According to the news on; In 1627, the Ottoman navy, led by Murat Reis, captured around 400 Icelanders in approximately 26 days. Due to the kidnappings that happened in the cities of Grindavik, Austfiroir and Vestmannaeyjar, the murder of Turkish citizens who set foot in Iceland in 1627 was given the heads up which meant they were free to do this.

However, no Turkish citizen was killed with this law. In fact, years later this law was forgotten. This law, which gave them freedom to kill Turks, was abolished in the 1970s. For more detailed information, please visit this linkürk-korsanları. This is also the link to the original source: Http://


And I hit the road

After hearing about these interesting facts, I began to wonder more and more about this country. I finally flew to Copenhagen on Friday, November 23rd. I can say however that I didn’t fly with a clear mind because I had to answer all these phone calls right up until the plane took off. After I had finished up on the last phone call, I hung up and could not sleep because of the thoughts in my head after I had slept on the plane for 2 hours the night before. I was happy that there was a stopover in Copenhagen. Because to be honest, I don't like big and chaotic airports such as Heathrow in London or Schiphol in Amsterdam. Doing stopovers and transfers from these types of places are a real torment.

I got off at Copenhagen. At the exit point of the plane, there were Danish police officers waiting for passengers so they can conduct passport controls. To tell you the truth, these European practices really bother me. They make you feel like you've come from a 3rd world country. At the exit of the plane, I gave my passport to the female Danish police and said that I would fly from here to Reykjavik, the capital of Iceland. She asked me if I had a visa for Iceland. I told her that there was no need for an Icelandic visa, and that a Schengen visa was sufficient. She then said that his was not the case, but at the same time hesitated and asked her superior something in Danish. After she spoke with her superior, she turned around to me and said, “I’m sorry I confused it with the Faroe Islands. Yes, you can enter Iceland with a Schengen visa.” and handed back my passport and wished me a good flight.

I was in Copenhagen in the year 2000 for the UEFA Cup, which Galatasaray won. That’s why I have a special place for this city. I was comfortable at the airport because it was not big and crowded. All the seats that travelers were given to sit on were specially designed with cushions. Parquetry flooring. In this comfortable environment, I opened up my laptop and had the pleasure of answering incoming messages and phone calls. Then I went to the gate of the Iceland flight. To make my life easy, I was traveling with a suitcase that was only big enough to take on board and a backpack. I then got onto the plane that was going to Reykjavik.

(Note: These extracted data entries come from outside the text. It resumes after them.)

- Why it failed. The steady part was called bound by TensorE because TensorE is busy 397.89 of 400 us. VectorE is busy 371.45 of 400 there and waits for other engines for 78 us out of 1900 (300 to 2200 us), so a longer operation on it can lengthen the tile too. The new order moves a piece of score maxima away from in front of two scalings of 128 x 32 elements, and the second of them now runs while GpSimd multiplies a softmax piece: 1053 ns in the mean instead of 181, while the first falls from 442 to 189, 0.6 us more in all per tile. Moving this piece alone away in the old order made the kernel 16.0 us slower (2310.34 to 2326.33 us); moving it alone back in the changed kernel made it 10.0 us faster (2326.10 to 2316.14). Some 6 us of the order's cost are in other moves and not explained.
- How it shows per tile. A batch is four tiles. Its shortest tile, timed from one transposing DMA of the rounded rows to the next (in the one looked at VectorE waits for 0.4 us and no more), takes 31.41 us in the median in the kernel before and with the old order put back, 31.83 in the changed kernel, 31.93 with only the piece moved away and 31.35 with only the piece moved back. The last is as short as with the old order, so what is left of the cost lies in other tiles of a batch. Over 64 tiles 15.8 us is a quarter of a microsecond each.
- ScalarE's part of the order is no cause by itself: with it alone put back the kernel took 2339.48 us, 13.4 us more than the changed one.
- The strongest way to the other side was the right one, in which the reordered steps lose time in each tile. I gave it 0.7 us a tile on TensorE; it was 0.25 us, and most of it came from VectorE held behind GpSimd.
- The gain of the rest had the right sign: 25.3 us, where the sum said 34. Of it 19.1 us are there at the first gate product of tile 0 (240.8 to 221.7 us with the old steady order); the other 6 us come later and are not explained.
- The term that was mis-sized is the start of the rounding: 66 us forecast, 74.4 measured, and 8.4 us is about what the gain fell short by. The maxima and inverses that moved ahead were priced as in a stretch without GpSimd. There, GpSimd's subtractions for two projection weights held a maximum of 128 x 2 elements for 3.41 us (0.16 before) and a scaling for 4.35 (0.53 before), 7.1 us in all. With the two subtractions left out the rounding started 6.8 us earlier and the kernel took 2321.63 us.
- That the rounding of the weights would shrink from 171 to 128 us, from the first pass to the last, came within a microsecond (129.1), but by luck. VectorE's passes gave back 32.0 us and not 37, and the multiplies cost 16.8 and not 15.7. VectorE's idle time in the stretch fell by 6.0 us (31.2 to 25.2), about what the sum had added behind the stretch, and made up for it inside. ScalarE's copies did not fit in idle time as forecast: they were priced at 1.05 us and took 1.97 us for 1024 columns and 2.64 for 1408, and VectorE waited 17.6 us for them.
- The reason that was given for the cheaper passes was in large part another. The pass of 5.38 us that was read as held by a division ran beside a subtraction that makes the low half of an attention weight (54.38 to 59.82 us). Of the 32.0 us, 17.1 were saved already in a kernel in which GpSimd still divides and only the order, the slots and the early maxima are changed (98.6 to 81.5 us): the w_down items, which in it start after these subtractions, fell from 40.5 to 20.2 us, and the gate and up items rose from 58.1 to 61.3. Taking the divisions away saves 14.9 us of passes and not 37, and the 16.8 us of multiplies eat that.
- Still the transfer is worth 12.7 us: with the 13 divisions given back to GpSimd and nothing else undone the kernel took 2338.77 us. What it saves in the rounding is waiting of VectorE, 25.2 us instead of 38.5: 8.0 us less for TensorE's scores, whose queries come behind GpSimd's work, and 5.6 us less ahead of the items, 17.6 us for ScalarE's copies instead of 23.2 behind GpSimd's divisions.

Arriving in the city of Reykjavik

After a comfortable two-hour flight, I finally landed in the capital city. After getting off the flight, the first thing I did was to go to a car rental company. After organising the rental, I headed for the car. The first car I ever had was the one I purchased during my university years in Canada which was a Nissan Pathfinder. In a place like Iceland which had similar climate to Canada, it was a nice coincidence that amongst all the vehicles, I got a Nissan Jeep Qashqai.


After the last checks, I was ready for the trip. When I left the Keflavik Airport to go to the capital of Reykjavik, as always, I turned on the Icelandic radio and started listening to Icelandic songs just for the sake of curiosity. It was interesting, I liked it.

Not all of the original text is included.